There he is below, shovelling spilled bricks of cash into the bag. I raise the metal pole to my chest. If I press Go on this Stop sign, he ain’t going anywhere …

He may have an accomplice ready to kill Julie if anything goes wrong …

If he’s operating alone … we’ll never get a better chance.

The money will not be collected by me, but by a young male who parks up in a nearby lovers’ lane …

Damn it! I can’t be sure that’s our man. I need to find a way down there, grab whoever it is and hold him here until back-up arrives.

No heroics … It’s all about getting Julie back, alive.

What do I do? How I crave a working radio, a direct order.

Below, I hear the splutter and tinny whine of a 50cc engine spurting into life. Good God, he’s wheezing off into the night aboard a ‘nifty 50’ scooter with 175 grand. And I’m the only one who knows. I’ve got to find Crossley.

I dump the Stop sign, dive into the car, gun the engine and floor it east as fast as the lane’s laddered surface will allow.

After a couple of bends, fast-approaching headlights ignite the hedgerows. I screech to a halt. Crossley and DI Mann spring out before their oncoming car even stops.

‘Where the hell have you been?’ demands Crossley.

As I jabber my story, they inspect me in wide-eyed disbelief.

‘Why didn’t you call back-up?’ barks Crossley.

‘The radios aren’t working down here, Guv. You know that.’

‘Dear God,’ spits Crossley. ‘You’ve let him get away.’

‘You said no heroics …’

He turns to his number two. ‘Peter, get back-up there, radio all units that he’s travelling south from Underhill Lane on a scooter or in a vehicle large enough to carry a scooter.

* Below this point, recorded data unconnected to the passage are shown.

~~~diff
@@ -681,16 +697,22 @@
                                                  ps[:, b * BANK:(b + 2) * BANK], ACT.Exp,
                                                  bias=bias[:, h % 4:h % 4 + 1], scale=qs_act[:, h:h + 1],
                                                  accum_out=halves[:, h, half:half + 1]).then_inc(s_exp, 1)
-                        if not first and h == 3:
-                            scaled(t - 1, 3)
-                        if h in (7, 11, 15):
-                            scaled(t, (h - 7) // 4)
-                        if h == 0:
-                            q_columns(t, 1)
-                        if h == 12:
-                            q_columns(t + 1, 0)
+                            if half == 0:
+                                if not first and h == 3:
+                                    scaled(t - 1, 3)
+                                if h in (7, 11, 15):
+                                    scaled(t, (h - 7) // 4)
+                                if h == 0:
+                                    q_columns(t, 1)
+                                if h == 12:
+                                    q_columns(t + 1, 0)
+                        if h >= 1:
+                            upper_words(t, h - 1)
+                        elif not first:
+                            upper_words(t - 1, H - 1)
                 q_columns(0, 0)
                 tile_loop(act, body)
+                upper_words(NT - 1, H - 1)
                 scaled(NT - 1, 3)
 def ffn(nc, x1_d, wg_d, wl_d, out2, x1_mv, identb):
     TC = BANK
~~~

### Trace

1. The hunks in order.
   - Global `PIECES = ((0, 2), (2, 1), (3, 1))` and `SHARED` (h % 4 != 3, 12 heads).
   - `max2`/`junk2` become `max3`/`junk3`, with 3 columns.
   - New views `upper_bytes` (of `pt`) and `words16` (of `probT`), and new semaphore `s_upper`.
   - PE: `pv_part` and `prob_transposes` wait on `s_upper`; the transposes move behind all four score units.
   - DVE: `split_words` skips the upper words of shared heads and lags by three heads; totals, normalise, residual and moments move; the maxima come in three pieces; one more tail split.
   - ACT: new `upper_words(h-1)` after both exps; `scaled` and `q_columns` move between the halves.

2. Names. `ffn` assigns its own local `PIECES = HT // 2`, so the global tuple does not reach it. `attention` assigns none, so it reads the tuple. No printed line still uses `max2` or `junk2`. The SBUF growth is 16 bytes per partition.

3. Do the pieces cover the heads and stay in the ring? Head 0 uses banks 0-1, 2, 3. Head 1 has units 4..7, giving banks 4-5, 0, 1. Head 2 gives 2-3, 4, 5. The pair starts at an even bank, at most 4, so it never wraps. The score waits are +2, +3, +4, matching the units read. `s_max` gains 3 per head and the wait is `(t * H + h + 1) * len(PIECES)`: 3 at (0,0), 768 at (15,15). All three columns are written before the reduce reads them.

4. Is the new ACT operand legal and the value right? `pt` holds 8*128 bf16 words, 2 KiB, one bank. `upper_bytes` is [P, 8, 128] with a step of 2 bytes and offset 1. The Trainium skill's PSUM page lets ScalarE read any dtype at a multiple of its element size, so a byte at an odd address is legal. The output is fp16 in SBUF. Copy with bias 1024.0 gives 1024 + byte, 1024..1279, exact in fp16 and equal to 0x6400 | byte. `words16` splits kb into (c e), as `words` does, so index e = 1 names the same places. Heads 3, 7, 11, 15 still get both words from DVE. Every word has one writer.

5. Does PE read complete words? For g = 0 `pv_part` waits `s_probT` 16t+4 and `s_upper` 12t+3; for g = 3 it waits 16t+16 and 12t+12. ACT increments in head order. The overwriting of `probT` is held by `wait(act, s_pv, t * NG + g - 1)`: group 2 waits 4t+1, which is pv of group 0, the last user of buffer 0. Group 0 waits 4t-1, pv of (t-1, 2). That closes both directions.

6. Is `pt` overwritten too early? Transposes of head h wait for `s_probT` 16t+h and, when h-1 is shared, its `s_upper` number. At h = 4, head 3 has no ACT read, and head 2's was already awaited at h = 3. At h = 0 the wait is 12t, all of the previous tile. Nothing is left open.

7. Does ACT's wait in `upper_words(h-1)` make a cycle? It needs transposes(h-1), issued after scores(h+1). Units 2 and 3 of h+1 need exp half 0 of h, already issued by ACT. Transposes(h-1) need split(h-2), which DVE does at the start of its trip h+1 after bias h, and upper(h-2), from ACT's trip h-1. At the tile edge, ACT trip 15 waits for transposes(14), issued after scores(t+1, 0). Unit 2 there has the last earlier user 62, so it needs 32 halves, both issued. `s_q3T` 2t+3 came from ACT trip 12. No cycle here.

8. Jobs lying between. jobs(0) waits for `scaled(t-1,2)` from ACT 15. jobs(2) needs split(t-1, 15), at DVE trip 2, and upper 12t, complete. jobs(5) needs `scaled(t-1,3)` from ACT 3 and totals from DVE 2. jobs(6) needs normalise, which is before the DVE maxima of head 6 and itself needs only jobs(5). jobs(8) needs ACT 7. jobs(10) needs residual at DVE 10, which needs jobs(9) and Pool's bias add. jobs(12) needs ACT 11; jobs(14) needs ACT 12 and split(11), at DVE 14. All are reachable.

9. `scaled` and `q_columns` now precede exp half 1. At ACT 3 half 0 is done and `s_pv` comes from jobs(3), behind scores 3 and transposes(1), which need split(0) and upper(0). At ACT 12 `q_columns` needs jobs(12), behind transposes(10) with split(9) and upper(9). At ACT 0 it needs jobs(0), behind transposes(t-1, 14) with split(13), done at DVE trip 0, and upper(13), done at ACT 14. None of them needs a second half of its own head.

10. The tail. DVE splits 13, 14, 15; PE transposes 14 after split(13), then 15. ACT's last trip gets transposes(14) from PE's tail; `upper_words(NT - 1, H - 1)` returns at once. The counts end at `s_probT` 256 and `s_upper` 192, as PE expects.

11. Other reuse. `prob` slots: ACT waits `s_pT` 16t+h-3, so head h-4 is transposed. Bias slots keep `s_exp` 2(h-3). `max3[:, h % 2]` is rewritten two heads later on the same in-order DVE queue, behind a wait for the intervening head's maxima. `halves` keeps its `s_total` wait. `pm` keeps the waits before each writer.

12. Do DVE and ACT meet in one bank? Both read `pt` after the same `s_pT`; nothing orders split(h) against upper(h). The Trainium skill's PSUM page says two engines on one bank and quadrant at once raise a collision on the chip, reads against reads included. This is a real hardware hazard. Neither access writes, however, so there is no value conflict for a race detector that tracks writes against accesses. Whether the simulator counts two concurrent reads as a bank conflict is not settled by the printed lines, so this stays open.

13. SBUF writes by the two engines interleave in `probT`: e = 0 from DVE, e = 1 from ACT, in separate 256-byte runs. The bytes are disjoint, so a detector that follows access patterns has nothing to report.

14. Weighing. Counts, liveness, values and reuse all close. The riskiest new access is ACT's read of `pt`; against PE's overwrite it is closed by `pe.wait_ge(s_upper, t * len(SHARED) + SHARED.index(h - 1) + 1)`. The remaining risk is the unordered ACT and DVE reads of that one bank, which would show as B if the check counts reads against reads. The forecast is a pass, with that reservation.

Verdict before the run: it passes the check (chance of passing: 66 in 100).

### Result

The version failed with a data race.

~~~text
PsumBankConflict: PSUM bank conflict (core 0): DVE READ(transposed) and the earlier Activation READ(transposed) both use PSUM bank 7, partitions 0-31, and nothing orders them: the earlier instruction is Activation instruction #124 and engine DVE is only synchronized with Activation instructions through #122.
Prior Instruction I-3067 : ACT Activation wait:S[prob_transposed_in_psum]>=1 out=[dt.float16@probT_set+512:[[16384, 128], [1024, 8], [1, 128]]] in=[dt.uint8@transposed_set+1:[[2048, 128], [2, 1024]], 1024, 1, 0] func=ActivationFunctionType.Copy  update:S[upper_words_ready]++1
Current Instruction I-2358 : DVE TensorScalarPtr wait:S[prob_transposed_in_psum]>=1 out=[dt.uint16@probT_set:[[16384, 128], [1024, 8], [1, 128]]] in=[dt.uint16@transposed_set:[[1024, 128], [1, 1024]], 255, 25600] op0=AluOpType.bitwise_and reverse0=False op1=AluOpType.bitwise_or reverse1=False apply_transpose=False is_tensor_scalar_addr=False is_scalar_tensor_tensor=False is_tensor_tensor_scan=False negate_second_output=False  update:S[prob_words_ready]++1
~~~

Lynch, take me to the bridge.’

Right on, right on, I manage to stop myself singing as I jump into my car and grab the seat belt.

‘Just drive,’ he snaps.

‘Sir, I can’t turn here …’

‘Reverse for Christ’s sake.’

Every male cop on the planet thinks he’s Damon Hill. Some, like Crossley, even own special leather gloves for the task which, when they’re not driving, they dangle on their belts like spare penises. Alas, I’m less Damon Hill, more Benny, especially going backwards.

‘Swap!’ cries Crossley and I’m out of that driver’s seat before he’s spat the ‘p’.

Crossley throws himself in, flings one elbow over my passenger seat. Palm-steering, he roars off backwards, beaching my poor car into every coccyx-crunching pothole along the way. My anger rises in tandem with my rev counter.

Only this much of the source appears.